About this task: Find each line in the records below that contains the word "lines", and copy it out.

Dataset:
== Segment start ==

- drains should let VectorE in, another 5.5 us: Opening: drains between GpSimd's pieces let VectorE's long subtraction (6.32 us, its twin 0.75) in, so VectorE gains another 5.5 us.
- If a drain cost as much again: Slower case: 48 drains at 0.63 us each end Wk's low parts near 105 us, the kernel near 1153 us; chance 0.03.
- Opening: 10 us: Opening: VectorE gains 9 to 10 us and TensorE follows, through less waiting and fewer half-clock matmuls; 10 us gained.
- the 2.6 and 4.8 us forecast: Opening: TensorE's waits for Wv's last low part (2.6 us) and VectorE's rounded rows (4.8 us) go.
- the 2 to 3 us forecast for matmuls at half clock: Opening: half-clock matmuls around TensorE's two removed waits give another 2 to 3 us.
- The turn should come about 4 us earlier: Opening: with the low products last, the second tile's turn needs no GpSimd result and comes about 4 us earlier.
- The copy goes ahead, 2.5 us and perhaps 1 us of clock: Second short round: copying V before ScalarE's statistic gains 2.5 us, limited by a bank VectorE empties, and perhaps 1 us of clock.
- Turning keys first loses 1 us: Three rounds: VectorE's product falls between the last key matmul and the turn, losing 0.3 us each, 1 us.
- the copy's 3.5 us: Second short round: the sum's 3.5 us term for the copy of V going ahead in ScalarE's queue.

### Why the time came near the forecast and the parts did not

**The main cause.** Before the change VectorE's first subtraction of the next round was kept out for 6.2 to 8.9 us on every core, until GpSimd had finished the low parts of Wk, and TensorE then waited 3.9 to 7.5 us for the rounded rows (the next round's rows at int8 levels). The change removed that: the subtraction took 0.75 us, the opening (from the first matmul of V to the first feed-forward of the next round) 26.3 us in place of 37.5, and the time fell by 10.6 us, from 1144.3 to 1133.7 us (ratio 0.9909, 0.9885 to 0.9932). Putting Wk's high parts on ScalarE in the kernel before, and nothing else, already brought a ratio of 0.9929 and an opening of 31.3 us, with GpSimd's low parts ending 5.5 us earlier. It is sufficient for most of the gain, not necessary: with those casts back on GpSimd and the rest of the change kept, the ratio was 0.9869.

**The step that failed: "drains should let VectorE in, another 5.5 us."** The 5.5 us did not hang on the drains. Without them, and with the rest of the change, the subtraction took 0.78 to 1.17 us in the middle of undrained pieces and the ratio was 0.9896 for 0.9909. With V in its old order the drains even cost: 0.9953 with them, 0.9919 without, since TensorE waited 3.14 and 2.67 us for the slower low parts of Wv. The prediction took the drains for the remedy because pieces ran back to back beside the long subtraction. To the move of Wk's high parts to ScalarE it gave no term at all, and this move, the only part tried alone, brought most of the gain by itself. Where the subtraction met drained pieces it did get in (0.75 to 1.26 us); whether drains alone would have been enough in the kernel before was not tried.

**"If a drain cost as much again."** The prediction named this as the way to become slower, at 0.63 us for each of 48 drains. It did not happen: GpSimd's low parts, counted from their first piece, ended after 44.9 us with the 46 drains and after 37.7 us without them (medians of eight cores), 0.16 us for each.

== Segment end ==
== Segment start ==

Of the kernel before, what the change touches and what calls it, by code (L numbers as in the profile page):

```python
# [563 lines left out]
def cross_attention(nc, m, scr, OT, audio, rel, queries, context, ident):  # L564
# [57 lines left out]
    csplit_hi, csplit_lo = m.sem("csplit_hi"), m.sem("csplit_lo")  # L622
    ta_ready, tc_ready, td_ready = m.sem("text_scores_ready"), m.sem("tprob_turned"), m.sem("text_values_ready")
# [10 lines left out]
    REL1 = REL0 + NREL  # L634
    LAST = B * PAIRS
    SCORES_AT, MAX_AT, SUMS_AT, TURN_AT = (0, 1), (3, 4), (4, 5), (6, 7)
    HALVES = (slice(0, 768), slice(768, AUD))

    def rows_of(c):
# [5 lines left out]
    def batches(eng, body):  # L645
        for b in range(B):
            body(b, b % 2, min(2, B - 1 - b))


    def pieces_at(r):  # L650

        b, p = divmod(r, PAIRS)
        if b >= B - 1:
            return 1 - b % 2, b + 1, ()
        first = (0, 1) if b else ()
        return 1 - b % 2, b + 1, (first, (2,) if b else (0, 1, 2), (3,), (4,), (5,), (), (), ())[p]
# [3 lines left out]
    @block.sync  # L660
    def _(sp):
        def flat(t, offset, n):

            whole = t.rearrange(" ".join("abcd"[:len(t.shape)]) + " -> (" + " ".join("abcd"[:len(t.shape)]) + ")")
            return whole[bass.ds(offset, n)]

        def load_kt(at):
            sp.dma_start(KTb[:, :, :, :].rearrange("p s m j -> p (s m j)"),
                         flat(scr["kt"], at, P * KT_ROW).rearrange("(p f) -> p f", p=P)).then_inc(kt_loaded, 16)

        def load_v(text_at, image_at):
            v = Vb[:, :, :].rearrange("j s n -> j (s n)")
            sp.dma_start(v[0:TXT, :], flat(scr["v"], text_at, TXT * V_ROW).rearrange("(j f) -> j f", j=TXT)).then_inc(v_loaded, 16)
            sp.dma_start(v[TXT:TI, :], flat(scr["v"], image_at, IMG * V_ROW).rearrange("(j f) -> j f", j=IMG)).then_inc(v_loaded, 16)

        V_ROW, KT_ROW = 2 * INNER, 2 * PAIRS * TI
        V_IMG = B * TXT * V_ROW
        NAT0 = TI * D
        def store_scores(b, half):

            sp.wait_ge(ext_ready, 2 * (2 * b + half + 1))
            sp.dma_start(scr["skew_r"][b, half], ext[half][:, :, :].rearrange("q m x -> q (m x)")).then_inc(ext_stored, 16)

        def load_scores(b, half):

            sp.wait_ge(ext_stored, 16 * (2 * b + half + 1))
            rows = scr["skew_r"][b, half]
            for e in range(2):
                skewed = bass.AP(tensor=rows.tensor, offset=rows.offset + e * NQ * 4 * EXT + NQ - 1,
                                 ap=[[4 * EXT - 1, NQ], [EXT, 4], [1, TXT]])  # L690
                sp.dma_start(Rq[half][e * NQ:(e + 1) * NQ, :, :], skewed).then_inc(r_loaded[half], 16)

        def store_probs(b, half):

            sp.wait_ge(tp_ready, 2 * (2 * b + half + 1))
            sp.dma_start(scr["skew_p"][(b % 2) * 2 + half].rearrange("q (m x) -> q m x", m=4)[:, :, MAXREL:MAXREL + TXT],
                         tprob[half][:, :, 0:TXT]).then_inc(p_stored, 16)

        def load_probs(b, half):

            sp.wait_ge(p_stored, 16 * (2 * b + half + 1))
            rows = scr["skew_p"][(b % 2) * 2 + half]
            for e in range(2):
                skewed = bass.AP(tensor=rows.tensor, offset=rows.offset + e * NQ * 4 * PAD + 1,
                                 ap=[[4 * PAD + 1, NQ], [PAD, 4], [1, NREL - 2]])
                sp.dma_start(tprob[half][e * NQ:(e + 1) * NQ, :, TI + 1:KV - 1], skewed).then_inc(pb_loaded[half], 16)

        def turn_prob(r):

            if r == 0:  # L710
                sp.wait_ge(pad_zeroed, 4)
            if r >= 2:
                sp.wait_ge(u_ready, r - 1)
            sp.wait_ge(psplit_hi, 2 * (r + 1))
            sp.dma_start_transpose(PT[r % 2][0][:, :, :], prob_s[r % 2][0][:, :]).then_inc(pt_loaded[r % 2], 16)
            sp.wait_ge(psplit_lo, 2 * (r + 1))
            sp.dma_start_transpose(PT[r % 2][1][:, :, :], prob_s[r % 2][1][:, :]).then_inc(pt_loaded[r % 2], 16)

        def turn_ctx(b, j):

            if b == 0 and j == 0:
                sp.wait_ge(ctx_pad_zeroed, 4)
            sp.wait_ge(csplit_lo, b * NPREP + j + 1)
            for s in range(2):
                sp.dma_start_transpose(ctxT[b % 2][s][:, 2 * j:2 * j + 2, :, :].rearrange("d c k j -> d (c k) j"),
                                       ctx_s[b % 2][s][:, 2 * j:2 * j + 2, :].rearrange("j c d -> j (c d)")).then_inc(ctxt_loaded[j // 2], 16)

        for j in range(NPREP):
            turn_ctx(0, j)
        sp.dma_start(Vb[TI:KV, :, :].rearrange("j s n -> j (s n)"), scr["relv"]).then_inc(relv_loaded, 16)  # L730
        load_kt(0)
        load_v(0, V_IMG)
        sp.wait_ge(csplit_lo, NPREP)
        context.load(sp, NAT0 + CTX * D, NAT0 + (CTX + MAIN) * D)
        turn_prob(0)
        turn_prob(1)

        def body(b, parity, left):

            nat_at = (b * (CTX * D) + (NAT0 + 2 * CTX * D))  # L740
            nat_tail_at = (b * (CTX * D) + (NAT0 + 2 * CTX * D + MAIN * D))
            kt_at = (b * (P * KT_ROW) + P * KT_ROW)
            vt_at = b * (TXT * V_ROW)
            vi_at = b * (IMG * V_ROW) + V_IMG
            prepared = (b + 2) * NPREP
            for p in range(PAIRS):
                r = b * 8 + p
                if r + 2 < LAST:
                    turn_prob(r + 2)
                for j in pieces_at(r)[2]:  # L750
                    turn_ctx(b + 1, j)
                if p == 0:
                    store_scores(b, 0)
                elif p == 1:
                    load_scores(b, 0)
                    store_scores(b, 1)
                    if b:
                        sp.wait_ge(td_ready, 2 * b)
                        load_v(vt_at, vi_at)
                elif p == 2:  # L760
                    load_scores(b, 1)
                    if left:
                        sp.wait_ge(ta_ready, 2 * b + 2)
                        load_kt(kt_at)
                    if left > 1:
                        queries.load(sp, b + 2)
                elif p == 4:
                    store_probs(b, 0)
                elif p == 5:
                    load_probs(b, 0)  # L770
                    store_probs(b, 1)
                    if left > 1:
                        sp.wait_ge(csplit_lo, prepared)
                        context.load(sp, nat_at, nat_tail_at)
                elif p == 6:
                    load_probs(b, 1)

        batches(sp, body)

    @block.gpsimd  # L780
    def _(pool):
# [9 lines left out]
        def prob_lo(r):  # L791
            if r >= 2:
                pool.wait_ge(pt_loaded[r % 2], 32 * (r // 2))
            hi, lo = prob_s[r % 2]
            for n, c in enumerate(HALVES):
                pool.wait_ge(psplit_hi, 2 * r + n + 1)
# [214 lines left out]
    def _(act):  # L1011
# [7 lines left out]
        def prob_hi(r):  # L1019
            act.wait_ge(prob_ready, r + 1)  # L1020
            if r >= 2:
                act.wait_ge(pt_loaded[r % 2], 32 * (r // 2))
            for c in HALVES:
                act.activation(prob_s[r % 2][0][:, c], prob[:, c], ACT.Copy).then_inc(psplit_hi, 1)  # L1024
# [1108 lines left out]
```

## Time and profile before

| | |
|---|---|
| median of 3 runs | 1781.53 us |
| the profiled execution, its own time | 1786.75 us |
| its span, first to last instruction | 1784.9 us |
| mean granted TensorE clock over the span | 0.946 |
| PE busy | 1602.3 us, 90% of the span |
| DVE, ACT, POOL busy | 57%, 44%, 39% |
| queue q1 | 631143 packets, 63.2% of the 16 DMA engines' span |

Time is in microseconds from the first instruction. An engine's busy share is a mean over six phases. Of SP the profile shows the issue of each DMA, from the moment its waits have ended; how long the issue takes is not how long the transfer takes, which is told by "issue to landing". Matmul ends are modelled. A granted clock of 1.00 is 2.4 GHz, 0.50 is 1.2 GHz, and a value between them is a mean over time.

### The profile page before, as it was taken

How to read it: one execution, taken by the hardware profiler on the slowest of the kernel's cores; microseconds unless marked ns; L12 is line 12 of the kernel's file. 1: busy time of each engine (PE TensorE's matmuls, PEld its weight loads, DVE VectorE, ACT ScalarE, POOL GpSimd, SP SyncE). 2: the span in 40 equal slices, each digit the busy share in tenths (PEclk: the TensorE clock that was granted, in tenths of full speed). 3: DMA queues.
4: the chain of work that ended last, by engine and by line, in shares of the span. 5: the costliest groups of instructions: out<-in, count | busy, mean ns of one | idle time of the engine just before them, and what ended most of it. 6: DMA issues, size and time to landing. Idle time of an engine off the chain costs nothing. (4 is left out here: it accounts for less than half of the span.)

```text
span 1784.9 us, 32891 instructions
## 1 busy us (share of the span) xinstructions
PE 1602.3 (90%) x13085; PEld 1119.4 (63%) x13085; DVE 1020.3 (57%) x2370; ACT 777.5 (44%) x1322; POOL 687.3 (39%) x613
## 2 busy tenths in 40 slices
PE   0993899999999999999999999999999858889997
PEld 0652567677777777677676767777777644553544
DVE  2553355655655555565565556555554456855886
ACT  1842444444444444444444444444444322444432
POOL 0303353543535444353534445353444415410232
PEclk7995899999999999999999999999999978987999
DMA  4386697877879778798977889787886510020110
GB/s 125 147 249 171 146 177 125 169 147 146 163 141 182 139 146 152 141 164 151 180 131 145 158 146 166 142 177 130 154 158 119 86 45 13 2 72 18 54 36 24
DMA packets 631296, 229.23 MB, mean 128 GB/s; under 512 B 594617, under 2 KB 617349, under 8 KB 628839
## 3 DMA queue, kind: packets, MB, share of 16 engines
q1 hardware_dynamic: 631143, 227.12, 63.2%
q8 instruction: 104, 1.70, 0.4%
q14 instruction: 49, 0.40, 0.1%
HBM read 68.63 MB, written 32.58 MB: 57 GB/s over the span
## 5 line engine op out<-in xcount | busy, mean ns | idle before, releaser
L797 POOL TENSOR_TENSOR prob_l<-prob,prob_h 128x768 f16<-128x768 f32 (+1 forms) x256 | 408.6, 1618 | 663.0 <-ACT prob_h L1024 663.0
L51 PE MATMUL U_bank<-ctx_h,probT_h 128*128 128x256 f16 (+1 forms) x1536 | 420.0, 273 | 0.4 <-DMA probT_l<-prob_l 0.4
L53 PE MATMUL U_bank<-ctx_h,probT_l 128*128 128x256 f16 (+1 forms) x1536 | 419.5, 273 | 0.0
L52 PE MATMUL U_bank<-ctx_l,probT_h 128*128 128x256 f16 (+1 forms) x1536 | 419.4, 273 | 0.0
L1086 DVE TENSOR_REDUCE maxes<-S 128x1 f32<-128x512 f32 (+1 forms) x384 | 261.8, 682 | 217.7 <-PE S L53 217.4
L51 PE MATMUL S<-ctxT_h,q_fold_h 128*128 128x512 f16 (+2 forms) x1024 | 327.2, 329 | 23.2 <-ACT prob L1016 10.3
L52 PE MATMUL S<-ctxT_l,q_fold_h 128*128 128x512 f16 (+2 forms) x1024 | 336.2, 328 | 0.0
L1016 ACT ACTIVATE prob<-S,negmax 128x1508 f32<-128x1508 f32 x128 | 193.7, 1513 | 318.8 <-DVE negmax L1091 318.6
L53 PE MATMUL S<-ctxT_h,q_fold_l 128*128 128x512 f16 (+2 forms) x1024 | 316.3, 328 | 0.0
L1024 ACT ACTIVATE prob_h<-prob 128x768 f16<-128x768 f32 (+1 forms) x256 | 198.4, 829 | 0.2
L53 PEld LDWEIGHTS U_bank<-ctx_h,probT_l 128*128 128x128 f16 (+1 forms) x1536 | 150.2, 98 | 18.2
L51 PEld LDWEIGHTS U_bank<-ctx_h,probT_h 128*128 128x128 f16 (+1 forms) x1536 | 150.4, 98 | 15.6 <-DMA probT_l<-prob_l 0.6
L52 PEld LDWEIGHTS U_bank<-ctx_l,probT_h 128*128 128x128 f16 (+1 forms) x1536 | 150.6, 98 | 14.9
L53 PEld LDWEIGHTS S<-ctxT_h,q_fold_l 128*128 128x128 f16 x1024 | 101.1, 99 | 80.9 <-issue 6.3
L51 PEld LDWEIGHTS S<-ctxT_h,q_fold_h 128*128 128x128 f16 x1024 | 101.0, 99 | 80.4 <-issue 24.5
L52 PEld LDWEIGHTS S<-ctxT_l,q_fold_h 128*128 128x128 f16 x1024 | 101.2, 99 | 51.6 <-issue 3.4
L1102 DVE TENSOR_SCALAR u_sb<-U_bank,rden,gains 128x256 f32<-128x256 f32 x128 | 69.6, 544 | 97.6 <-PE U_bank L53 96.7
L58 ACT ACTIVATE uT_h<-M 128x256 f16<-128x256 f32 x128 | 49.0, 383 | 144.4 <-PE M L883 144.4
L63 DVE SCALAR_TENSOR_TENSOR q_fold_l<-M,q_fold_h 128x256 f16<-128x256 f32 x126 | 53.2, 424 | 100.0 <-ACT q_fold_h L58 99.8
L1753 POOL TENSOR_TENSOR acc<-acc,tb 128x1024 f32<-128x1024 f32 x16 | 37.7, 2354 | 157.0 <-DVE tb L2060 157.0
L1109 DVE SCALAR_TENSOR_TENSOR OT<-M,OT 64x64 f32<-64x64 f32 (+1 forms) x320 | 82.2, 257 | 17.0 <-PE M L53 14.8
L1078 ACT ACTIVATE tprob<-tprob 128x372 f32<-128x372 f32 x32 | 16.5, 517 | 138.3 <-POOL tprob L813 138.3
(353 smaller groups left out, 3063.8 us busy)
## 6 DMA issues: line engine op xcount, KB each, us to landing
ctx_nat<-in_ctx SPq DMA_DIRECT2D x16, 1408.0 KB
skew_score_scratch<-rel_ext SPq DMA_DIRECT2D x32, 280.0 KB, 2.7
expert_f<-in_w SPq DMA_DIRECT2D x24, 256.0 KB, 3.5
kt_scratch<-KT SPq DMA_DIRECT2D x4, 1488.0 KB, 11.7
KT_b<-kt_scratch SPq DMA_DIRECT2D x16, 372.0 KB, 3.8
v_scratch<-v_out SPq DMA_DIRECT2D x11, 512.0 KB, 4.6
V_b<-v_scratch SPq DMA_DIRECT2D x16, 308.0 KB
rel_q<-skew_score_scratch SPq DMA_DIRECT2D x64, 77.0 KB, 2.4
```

== Segment end ==

Written response:
# [563 lines left out]
# [57 lines left out]
# [10 lines left out]
# [5 lines left out]
# [3 lines left out]
# [9 lines left out]
# [214 lines left out]
# [7 lines left out]
# [1108 lines left out]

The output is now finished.